In previous years, and you can check, we have begun the Epiphany with 'We 3 kings' and ended with 'The first Nowell'. This year we made a change and began with Bethlehem of noblest cities'. For me, at least, there is a tension between wanting to have our fill of carols and awareness a number of the Epiphany hymns giving perhaps a more theological view of the feast. Though I know some don't like 'We three kings' I think it is a good original carol and suspect that its verse have informed people of an interpretation of the Epiphany story. [I was intrigued to hear of some US parishes omitting the 4th verse as it is too sad - this may be an urban myth.]

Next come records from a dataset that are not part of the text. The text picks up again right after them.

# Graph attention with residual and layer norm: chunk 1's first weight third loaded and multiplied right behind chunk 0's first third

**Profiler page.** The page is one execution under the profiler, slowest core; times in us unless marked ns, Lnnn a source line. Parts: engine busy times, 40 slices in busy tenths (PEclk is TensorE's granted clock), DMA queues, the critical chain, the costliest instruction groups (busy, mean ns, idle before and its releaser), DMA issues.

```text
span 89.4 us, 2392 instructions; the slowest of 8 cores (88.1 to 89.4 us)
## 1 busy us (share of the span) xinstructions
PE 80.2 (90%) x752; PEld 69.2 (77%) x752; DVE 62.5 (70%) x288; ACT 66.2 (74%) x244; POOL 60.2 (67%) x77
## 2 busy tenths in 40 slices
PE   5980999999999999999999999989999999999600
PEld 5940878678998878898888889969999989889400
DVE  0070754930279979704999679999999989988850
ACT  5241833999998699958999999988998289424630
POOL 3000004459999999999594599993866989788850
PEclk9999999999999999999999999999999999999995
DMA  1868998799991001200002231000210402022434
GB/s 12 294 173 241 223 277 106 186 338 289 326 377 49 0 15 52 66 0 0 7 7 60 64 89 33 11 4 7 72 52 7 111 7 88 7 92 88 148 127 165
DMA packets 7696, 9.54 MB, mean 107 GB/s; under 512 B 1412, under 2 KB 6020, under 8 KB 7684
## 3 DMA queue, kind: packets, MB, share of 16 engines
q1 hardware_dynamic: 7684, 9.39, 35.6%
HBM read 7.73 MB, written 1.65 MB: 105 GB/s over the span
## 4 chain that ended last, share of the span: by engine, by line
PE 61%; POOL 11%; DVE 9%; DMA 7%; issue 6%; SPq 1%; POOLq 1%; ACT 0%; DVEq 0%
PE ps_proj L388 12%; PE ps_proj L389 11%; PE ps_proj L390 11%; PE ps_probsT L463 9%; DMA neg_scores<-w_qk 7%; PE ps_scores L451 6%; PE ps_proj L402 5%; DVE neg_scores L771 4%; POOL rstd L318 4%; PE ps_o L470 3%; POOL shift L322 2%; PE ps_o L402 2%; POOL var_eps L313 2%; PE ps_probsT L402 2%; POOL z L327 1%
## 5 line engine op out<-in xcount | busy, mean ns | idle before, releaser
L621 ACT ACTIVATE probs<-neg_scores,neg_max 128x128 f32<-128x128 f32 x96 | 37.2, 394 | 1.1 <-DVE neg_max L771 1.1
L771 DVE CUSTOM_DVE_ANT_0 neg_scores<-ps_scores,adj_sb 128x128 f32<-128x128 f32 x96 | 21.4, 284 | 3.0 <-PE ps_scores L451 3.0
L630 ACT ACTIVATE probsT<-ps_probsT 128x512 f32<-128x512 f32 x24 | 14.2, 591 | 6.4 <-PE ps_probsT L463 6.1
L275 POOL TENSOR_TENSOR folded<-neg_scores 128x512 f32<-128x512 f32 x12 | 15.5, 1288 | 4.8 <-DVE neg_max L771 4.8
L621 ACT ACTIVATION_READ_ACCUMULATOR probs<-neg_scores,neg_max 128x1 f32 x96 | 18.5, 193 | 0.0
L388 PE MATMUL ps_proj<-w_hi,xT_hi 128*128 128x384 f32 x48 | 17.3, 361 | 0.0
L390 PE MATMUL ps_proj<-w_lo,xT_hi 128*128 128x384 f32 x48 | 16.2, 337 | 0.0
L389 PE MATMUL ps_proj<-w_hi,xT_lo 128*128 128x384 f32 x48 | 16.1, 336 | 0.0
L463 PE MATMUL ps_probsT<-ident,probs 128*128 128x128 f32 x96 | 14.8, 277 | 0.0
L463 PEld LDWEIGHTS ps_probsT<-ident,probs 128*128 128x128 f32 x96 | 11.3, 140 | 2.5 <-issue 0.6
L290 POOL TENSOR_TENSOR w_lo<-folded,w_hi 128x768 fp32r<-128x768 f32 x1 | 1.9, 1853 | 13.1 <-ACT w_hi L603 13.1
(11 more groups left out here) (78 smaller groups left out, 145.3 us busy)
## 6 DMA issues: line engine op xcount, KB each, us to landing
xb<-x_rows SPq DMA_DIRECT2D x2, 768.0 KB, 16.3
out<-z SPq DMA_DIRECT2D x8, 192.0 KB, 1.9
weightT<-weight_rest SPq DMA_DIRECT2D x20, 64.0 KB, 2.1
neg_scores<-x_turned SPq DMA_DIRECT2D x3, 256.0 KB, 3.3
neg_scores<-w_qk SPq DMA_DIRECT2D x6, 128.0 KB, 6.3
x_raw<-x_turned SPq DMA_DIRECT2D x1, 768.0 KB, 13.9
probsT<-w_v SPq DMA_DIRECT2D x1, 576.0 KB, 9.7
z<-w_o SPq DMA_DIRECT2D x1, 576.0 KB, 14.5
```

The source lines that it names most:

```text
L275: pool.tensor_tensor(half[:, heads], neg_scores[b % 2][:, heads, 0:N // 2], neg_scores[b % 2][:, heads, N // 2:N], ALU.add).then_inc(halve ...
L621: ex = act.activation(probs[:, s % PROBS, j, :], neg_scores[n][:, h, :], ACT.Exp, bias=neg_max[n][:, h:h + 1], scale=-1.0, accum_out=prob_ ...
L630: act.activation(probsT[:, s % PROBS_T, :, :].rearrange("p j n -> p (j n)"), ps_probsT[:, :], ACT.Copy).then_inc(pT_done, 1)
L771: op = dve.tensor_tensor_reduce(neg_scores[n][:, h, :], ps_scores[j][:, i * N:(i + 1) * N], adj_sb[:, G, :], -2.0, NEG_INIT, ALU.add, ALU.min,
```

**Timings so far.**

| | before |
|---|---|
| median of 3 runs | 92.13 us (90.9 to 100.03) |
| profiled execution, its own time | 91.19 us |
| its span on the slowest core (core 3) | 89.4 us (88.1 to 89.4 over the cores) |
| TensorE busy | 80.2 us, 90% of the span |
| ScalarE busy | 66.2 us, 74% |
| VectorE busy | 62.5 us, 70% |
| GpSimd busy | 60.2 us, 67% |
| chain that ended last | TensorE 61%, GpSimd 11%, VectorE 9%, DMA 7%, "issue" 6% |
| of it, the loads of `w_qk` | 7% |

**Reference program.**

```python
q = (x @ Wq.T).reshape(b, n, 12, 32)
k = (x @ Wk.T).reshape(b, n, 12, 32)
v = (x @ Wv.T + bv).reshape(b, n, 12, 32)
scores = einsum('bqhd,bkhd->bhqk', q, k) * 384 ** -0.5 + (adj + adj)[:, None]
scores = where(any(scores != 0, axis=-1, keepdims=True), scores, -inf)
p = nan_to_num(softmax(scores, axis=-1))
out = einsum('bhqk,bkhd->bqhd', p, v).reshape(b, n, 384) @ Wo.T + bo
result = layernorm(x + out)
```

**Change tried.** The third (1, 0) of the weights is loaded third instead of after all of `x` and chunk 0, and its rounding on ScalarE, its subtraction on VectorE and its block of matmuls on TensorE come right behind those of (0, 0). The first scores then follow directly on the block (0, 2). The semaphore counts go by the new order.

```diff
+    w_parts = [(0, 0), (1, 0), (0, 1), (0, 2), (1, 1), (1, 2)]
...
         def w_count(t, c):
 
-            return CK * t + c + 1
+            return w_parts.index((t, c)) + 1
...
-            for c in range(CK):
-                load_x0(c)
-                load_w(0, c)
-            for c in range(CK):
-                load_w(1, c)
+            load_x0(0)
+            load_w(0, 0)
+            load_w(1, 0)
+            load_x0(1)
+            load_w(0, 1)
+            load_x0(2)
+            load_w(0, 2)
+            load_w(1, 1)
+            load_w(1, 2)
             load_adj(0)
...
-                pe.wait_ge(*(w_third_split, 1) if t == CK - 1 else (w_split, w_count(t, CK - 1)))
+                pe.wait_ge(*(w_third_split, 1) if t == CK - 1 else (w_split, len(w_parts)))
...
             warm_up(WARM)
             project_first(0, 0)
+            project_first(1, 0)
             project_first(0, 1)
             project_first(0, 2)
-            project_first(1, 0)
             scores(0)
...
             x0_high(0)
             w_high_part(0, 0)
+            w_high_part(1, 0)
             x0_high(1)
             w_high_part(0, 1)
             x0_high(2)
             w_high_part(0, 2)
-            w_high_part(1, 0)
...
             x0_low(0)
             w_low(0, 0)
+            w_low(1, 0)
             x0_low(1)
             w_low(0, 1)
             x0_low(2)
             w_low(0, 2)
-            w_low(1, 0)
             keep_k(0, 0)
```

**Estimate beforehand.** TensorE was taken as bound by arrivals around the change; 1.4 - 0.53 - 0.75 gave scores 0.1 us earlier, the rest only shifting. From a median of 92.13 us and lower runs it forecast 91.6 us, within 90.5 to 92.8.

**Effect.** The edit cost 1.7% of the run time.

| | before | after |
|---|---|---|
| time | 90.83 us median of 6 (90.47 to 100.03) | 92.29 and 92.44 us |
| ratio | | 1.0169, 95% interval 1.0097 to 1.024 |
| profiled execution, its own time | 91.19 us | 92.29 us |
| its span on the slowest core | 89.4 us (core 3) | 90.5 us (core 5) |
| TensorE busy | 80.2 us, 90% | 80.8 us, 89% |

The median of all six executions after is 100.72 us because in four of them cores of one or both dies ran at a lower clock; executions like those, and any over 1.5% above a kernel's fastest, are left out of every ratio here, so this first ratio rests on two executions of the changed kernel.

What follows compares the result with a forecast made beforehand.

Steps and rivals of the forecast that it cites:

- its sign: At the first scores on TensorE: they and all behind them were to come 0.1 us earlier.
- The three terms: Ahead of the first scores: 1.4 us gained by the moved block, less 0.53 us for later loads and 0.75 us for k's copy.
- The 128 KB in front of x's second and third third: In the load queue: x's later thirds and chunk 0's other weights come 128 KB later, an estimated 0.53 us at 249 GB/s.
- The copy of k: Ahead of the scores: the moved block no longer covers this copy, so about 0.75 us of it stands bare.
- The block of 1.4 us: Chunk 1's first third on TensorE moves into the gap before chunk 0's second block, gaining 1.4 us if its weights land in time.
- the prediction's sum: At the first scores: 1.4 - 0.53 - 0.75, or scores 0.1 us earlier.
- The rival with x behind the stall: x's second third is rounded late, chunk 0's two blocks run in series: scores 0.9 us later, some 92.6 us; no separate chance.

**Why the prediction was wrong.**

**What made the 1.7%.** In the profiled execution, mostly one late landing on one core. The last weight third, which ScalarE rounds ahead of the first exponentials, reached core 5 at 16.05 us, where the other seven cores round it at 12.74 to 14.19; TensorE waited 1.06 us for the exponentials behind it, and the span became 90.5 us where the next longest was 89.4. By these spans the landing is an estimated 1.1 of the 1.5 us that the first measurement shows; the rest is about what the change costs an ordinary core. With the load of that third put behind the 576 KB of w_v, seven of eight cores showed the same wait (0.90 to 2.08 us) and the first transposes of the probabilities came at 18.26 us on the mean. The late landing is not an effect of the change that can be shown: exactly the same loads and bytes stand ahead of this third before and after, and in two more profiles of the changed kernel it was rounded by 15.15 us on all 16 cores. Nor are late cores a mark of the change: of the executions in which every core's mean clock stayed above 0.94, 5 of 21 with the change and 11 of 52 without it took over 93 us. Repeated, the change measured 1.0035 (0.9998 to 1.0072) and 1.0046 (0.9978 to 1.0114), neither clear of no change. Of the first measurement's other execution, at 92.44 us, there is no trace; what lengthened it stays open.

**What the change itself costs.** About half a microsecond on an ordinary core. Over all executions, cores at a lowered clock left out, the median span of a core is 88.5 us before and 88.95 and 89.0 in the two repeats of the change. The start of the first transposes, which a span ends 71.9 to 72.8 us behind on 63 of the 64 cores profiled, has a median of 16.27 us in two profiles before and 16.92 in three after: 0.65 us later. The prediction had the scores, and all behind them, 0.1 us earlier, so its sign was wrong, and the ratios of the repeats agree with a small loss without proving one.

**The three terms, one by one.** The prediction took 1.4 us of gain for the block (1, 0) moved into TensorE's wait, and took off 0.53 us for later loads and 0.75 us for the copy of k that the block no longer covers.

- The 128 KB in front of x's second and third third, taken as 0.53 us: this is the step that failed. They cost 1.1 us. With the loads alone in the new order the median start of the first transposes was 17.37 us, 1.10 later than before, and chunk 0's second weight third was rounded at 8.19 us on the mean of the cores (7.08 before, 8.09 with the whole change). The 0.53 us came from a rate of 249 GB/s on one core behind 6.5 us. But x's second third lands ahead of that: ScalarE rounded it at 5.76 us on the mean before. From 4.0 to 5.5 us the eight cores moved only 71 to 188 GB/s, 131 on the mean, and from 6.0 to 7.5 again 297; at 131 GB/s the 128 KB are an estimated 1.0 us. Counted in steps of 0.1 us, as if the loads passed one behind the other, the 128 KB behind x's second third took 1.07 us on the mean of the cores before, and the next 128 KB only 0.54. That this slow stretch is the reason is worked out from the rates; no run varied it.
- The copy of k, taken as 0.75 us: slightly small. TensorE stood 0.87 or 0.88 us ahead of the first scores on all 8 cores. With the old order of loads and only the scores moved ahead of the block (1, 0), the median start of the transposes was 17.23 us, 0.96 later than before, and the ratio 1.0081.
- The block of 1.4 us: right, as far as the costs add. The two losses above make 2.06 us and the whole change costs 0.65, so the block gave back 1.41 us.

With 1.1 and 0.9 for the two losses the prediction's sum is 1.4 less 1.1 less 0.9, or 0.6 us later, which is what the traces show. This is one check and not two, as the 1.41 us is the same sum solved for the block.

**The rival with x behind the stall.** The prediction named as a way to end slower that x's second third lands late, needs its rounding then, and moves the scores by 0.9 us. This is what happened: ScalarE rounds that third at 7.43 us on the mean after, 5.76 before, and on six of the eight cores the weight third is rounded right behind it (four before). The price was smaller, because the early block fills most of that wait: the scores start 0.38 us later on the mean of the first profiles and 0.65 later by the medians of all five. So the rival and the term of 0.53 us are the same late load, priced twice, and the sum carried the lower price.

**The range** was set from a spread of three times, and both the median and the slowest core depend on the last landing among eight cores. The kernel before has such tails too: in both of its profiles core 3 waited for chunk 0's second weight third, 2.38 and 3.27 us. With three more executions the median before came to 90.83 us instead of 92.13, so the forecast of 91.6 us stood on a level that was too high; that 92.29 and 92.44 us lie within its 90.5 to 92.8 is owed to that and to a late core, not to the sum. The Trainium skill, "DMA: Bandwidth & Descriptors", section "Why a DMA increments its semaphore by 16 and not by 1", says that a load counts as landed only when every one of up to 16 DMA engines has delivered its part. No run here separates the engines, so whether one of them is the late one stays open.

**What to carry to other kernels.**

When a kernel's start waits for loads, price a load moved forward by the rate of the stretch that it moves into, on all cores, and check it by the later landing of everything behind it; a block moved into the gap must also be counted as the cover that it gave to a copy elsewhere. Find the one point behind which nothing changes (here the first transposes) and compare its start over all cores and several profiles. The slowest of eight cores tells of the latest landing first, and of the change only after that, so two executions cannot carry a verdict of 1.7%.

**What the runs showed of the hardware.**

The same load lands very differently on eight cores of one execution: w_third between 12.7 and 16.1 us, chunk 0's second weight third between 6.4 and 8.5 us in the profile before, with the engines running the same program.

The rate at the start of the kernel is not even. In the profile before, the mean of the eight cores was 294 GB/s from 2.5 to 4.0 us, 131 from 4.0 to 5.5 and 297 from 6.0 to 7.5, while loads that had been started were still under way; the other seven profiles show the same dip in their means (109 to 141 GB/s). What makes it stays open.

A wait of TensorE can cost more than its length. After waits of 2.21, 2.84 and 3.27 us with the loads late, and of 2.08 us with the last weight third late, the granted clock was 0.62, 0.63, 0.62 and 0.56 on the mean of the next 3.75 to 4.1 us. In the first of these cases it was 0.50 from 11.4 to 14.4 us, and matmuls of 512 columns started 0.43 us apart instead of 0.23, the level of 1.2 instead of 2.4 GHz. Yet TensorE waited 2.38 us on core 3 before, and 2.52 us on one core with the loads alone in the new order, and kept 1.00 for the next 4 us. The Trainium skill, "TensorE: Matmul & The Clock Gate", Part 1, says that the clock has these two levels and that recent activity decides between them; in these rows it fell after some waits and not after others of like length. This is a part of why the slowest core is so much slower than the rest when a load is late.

In the event the opening hymn was just that - and I think what I am partly looking for is the character brings - and gives to the season - this is not Ordinary Time. We three kings did not feel right at the end either - a case of 'we already know this why are you telling us again?'? My thought for next year is the kings at the beginning and a hymn at the end but something uplifting. As Wie schön leeches die Morgenstern is not in the hymnbook 'Songs of thankfulness and praise' but as I suspect the tune is not known perhaps to King Divine?

I have been working on the Common Psalms recently. A Common Psalm is provided for Epiphany in addition to Christmas, presumably to show a shift in the season. (Though the Christmas response All the ends of the earth have seen the salvation of our God. would also be appropriate.) What I found interesting, and I suspect is no more than different working groups on the Lectionary, is that for the Epiphany the psalm verses are the same but the response is longer and I think is slightly better — Before you all kings shall fall prostrate, all nations shall serve you.